Six years later, NewsGator had moved away from RSS. NetNewsWire had switched to use Google Reader, to save money – server costs were so much higher then. I became part of a new team, working on Glassboard – a kind of mobile-first proto-Slack. I had to let NetNewsWire go, and friends at Black Pixel agreed to buy it.

A few years later, I realized I missed writing an RSS reader and started making one called Evergreen. It would have competed with NetNewsWire, but by then Black Pixel’s business had changed and they gave me the name back. Evergreen 1.0 became NetNewsWire 5.0. I can never thank my friends at Black Pixel enough – Daniel Pasco, George Dick, and others took such good care of the app, and were so generous in returning it to me.

What were your goals for NetNewsWire 5.0?
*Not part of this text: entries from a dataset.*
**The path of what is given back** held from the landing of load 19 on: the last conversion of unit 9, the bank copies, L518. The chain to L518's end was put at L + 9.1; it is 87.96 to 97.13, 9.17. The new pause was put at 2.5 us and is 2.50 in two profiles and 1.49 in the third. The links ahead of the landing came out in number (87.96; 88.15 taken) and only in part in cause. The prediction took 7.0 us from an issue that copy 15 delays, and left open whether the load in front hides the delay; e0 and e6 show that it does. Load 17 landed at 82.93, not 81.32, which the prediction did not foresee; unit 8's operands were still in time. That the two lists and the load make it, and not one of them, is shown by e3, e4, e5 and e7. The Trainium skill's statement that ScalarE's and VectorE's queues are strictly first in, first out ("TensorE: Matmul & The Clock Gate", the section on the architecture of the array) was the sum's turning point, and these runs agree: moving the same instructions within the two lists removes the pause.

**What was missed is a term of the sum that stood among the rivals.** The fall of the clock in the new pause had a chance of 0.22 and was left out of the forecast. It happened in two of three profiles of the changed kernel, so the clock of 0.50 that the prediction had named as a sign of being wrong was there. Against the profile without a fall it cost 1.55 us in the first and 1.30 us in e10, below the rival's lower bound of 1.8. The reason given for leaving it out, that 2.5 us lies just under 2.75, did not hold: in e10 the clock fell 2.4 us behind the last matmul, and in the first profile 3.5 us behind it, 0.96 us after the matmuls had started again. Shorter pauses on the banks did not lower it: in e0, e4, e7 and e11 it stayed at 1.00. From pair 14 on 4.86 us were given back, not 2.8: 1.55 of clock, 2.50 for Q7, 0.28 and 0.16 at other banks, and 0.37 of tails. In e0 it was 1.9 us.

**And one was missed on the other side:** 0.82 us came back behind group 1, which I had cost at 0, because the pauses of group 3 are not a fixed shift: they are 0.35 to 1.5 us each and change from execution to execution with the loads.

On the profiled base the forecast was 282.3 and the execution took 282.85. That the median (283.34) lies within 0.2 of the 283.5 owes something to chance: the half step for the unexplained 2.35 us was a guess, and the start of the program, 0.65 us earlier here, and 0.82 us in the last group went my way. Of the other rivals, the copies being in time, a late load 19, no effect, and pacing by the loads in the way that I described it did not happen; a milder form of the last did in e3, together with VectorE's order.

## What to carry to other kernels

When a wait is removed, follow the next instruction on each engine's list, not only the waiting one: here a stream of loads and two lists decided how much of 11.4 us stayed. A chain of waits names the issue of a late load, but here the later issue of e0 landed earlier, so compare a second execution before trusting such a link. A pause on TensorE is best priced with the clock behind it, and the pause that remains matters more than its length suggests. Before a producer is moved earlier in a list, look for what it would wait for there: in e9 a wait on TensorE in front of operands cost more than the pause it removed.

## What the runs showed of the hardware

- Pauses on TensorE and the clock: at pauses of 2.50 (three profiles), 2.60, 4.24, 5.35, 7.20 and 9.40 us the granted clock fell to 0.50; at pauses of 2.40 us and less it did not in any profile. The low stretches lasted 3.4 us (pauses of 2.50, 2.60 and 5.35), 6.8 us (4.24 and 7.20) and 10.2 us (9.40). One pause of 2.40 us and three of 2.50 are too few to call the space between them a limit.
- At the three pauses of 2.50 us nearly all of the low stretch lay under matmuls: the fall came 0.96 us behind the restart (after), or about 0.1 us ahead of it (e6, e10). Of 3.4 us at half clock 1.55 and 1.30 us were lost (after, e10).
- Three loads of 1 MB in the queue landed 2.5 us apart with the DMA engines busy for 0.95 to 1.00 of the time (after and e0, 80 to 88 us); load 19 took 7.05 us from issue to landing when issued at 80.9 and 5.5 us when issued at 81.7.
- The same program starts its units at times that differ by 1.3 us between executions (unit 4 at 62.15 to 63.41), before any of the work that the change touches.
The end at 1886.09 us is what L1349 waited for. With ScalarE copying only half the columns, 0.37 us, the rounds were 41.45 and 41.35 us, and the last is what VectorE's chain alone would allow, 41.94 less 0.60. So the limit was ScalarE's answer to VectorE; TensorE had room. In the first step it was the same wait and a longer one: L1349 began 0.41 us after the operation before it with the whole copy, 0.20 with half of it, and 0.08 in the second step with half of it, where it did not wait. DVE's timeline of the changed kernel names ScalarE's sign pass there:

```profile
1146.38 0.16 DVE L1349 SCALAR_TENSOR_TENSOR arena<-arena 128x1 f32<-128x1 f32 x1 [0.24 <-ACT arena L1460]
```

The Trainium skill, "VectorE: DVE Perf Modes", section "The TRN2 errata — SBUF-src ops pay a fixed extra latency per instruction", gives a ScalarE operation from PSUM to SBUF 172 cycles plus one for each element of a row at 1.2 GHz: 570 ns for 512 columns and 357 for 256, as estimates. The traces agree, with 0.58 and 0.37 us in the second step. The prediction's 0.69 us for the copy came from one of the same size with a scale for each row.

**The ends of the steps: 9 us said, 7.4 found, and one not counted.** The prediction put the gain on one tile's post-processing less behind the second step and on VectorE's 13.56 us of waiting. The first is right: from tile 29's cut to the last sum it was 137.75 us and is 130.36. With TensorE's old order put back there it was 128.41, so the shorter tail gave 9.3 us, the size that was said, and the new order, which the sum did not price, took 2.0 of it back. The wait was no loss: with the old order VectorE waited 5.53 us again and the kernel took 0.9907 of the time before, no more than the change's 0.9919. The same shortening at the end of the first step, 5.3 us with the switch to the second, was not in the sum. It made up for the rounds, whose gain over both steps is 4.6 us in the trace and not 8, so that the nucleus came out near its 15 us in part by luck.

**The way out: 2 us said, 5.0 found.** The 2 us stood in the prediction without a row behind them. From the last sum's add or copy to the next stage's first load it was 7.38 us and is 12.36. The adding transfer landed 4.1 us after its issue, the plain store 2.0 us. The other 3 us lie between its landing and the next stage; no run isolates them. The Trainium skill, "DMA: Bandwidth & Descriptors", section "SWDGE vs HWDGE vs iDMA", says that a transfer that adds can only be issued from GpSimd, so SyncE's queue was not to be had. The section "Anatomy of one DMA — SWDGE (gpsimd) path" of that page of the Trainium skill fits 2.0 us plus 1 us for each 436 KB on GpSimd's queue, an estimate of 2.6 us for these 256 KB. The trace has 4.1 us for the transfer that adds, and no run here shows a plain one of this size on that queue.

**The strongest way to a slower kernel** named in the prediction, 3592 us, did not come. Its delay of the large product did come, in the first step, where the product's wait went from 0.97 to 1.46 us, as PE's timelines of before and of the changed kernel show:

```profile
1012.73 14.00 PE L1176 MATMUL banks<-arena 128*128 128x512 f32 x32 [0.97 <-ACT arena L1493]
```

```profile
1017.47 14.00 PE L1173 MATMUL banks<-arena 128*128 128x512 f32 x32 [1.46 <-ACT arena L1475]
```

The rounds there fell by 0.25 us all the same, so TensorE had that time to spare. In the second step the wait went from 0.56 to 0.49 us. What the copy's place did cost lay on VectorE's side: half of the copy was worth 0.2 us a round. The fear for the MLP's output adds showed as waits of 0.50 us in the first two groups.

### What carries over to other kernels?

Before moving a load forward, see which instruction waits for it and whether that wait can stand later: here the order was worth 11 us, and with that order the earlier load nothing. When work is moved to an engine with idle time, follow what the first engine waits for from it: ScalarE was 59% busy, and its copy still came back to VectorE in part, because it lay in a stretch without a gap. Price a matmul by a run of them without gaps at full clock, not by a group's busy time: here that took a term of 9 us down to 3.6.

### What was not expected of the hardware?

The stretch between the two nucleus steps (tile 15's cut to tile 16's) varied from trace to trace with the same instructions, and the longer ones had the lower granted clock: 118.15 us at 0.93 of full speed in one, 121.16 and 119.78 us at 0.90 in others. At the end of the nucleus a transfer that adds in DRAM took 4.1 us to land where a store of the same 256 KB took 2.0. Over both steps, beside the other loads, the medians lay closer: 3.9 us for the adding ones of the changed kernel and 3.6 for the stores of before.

For it to be super-stable and freakishly fast, bring you the news and not get in your way. It also needed immediate sync support, for which we picked Feedbin – founder Ben Ubois has been hugely supportive of NetNewsWire – with the promise of more to come.

Another goal was to make the app open source. NetNewsWire became a team effort. It’s a thrill to work with lead developer Maurice Parker and the many other contributors. I can’t even express how awesome this has been, and what it means to me personally.

We also wanted to make NetNewsWire free, to get people using RSS and keep open lines of communication that don’t rely on social networks. People who cannot afford to pay now have an RSS reader at least equal in quality to commercial apps.

The latest NetNewsWire on iPad.

What are your thoughts on recent – and future – versions of NetNewsWire?

We recently added a single-key shortcut I can’t believe we never had: ‘N’ takes you to the next unread article. It’s a small thing, but it makes me happy! But mainly, I love how fast the app is. We use such excruciatingly slow software all day, and kind of accept and put up with it. NetNewsWire is my stake in the ground where I say: no — we can write fast apps if we want to.

As for the future – we don’t plan far in advance. You can imagine features from NetNewsWire of old might return, like smart feeds. But you can count on us to add features slowly and carefully — it’s important to keep NetNewsWire fast, slim, and easy to use.